YOUR GOAL ▸ The lines to copy from the data below are those that hold the string "Fori".

>>>

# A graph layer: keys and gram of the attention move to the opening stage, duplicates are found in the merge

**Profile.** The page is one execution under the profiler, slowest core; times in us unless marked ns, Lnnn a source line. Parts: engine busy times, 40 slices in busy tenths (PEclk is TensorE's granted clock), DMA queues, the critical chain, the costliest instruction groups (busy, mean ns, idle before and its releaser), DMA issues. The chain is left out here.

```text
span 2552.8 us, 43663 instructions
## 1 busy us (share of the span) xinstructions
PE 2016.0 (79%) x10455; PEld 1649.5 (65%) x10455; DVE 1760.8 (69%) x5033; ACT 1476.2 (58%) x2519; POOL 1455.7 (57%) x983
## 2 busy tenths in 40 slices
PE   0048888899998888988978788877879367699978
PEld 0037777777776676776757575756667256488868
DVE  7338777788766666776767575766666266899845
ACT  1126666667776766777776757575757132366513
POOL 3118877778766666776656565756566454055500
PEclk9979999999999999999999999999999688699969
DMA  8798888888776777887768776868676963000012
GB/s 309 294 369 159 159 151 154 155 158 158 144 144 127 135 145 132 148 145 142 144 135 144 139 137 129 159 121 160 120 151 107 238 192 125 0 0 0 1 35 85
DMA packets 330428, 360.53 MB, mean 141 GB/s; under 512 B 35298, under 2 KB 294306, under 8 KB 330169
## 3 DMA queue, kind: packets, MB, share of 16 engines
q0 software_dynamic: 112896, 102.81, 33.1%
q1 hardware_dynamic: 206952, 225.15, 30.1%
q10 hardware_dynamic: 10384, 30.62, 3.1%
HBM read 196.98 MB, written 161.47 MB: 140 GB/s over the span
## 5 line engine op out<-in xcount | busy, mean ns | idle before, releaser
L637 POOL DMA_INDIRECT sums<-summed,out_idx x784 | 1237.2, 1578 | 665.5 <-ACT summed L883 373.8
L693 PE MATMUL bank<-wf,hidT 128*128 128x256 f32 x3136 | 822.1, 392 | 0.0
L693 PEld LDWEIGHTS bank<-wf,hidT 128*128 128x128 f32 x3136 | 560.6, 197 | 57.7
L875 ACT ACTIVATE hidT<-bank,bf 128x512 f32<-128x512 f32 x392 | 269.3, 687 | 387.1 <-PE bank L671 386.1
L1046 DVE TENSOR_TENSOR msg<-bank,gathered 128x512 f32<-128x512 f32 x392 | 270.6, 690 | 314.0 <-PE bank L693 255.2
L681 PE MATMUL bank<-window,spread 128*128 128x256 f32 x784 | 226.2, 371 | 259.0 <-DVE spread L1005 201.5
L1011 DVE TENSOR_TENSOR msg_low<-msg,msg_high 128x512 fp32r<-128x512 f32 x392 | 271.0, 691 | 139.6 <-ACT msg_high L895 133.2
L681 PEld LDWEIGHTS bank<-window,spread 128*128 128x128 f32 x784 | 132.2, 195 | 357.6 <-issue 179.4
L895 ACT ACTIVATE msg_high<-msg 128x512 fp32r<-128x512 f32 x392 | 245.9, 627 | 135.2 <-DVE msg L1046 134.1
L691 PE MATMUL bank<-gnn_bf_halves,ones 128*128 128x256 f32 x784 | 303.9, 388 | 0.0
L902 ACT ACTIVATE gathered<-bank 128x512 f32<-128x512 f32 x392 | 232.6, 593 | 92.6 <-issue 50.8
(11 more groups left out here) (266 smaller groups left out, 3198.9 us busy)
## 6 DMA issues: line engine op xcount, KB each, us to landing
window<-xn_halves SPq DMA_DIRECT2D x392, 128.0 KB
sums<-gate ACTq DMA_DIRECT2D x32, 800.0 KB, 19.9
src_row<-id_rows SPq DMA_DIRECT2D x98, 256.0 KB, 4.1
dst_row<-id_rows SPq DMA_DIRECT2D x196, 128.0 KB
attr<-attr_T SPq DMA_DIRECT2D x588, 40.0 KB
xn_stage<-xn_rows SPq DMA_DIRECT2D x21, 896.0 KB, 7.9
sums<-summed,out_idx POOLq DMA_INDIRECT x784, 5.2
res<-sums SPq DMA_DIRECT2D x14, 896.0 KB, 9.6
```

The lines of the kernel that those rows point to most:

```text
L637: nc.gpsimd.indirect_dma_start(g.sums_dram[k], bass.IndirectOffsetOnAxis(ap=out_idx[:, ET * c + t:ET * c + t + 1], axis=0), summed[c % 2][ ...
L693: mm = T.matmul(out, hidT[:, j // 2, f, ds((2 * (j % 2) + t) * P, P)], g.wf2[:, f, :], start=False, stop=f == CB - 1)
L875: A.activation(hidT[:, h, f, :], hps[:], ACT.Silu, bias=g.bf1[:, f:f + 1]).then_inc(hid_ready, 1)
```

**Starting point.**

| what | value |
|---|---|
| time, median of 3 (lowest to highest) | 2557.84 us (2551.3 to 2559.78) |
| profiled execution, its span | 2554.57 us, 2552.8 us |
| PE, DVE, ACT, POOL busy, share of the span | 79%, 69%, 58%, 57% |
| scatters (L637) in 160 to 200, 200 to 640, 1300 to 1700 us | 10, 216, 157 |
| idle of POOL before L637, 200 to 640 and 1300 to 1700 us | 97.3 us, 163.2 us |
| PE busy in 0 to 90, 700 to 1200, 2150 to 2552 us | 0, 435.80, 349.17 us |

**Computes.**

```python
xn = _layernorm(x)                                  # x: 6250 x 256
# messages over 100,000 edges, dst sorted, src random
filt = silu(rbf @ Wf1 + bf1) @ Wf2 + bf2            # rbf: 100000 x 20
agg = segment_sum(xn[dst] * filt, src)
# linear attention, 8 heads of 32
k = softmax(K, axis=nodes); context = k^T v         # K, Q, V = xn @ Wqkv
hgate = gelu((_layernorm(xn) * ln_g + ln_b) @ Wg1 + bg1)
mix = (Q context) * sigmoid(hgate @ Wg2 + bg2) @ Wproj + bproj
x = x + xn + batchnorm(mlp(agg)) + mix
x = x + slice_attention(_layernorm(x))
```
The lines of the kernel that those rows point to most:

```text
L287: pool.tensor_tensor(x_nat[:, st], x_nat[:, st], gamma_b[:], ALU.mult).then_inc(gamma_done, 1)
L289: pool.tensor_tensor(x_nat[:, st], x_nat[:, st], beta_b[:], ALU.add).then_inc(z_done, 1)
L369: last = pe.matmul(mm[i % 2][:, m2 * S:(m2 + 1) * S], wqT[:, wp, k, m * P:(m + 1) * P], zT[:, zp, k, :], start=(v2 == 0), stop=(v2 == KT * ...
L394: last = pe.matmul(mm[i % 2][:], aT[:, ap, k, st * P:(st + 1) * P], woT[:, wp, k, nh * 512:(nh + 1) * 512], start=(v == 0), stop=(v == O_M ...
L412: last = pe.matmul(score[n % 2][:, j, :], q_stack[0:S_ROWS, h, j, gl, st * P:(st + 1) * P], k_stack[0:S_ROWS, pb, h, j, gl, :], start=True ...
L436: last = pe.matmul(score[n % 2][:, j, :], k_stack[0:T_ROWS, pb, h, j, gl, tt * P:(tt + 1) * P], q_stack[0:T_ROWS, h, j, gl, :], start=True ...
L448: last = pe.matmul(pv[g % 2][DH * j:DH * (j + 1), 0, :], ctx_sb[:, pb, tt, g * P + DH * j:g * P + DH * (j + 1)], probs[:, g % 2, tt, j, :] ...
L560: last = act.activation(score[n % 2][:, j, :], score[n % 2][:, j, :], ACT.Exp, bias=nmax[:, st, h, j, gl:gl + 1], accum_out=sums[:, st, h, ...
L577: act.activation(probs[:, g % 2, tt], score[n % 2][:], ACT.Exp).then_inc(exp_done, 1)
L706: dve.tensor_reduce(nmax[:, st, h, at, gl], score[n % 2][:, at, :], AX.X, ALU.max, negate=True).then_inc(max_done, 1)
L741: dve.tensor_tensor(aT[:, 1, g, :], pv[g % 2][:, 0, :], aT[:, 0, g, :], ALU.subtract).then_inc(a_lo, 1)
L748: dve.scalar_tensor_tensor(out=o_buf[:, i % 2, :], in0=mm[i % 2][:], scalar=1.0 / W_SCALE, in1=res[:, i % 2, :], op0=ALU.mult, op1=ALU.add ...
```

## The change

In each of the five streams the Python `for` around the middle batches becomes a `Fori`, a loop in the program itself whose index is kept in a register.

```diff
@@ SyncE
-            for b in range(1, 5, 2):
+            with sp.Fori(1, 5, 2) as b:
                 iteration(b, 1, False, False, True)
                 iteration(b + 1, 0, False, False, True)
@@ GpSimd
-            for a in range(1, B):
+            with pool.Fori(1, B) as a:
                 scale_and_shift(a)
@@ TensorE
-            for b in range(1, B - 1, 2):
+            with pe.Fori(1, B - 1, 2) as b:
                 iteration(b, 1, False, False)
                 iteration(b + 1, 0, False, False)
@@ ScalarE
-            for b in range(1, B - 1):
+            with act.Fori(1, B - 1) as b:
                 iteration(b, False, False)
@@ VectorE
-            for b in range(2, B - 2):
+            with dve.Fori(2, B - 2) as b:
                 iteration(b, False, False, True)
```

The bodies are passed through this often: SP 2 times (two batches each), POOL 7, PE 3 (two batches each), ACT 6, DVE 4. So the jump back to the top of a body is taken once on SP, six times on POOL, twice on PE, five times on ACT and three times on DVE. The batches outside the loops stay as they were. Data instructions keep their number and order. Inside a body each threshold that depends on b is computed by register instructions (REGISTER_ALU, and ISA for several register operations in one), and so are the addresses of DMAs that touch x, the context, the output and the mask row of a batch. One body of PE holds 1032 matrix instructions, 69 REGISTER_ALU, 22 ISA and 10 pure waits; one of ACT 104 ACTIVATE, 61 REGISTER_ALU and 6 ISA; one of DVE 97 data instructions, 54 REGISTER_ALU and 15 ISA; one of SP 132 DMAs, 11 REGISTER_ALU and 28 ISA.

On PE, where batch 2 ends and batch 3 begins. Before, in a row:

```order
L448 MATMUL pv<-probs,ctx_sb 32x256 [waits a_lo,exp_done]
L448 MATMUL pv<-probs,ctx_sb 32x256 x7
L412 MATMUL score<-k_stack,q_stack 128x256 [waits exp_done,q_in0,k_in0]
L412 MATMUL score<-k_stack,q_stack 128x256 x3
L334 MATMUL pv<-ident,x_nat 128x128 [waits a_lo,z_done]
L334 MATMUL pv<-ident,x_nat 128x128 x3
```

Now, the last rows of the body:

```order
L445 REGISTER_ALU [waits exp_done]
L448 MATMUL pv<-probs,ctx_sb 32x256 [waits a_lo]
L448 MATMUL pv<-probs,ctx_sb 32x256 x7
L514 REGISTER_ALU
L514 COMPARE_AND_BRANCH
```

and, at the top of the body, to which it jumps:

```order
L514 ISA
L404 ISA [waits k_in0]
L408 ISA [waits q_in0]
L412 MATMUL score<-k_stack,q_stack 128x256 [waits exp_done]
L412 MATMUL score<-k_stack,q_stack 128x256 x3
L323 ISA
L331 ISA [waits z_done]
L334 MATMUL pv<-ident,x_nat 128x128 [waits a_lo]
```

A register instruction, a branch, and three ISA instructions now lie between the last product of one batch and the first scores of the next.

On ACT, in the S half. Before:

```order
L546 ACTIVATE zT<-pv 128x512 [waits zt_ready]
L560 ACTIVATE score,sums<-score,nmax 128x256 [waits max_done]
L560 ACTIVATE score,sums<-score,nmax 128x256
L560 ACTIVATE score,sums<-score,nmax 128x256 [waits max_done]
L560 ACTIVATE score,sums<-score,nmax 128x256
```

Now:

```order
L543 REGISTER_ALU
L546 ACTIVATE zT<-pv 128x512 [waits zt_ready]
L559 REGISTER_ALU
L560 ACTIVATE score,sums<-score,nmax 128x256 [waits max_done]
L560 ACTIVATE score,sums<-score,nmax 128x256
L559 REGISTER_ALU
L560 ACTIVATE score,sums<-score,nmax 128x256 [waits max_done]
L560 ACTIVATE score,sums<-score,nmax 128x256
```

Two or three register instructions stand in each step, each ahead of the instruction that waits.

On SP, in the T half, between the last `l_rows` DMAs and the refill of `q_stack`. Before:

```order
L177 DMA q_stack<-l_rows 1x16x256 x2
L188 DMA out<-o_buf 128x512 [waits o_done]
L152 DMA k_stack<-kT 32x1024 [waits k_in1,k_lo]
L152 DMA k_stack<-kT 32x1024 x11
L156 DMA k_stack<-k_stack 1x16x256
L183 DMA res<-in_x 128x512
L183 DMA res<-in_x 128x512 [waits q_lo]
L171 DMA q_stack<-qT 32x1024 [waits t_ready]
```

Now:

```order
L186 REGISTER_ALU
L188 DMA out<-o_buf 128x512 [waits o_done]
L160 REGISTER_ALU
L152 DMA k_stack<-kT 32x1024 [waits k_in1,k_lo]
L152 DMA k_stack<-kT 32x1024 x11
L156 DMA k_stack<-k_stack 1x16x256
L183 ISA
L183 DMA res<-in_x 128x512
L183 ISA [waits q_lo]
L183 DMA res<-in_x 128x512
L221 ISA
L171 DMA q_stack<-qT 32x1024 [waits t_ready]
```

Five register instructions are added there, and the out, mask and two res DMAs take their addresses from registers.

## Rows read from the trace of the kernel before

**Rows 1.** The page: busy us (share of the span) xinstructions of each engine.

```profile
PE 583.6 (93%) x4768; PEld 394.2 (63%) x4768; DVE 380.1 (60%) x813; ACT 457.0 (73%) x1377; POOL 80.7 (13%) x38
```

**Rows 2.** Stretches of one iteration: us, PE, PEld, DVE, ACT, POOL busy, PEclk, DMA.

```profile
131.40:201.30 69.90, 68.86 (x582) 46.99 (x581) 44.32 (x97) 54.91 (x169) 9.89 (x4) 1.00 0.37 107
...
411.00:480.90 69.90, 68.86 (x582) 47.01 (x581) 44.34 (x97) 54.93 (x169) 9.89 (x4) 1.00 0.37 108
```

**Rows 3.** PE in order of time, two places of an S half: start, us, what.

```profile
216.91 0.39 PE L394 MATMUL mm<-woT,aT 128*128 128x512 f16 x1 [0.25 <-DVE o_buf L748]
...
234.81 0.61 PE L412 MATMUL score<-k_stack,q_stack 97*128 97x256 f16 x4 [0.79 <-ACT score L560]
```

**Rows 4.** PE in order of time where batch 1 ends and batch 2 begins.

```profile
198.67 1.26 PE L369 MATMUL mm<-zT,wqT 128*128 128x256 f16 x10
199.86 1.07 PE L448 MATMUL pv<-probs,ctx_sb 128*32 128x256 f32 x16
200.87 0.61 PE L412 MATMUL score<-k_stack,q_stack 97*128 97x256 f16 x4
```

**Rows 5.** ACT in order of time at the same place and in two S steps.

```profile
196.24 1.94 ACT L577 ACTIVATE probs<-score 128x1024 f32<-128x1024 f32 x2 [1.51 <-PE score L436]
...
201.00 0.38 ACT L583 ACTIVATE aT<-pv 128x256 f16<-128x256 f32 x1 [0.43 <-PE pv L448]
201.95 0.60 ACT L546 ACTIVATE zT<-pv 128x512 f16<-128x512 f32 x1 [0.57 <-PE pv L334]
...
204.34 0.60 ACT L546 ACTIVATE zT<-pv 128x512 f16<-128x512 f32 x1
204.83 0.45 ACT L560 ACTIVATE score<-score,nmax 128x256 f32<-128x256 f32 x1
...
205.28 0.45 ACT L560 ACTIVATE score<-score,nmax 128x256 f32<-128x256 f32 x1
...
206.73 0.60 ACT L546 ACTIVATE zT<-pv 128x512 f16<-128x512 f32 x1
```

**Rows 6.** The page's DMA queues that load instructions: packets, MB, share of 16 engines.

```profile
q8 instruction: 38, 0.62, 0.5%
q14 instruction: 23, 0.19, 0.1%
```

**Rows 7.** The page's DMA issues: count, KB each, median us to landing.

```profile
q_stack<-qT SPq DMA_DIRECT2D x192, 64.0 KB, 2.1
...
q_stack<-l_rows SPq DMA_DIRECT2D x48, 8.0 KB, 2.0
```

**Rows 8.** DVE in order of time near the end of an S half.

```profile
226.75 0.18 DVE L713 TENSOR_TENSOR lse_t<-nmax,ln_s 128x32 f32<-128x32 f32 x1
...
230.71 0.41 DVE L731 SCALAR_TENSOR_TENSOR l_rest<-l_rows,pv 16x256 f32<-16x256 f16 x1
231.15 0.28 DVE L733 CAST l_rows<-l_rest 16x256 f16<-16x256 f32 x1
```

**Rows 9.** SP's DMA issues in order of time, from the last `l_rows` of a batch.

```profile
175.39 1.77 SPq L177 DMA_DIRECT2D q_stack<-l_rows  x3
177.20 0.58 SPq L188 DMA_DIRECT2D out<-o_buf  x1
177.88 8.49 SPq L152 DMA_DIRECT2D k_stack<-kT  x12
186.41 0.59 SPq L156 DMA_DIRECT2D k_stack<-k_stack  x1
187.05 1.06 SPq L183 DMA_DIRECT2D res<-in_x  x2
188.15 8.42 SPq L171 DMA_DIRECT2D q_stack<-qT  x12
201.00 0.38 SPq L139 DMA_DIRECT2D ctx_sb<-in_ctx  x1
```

<<<

EXERCISE RESPONSE ▸
In each of the five streams the Python `for` around the middle batches becomes a `Fori`, a loop in the program itself whose index is kept in a register.
+            with sp.Fori(1, 5, 2) as b:
+            with pool.Fori(1, B) as a:
+            with pe.Fori(1, B - 1, 2) as b:
+            with act.Fori(1, B - 1) as b:
+            with dve.Fori(2, B - 2) as b:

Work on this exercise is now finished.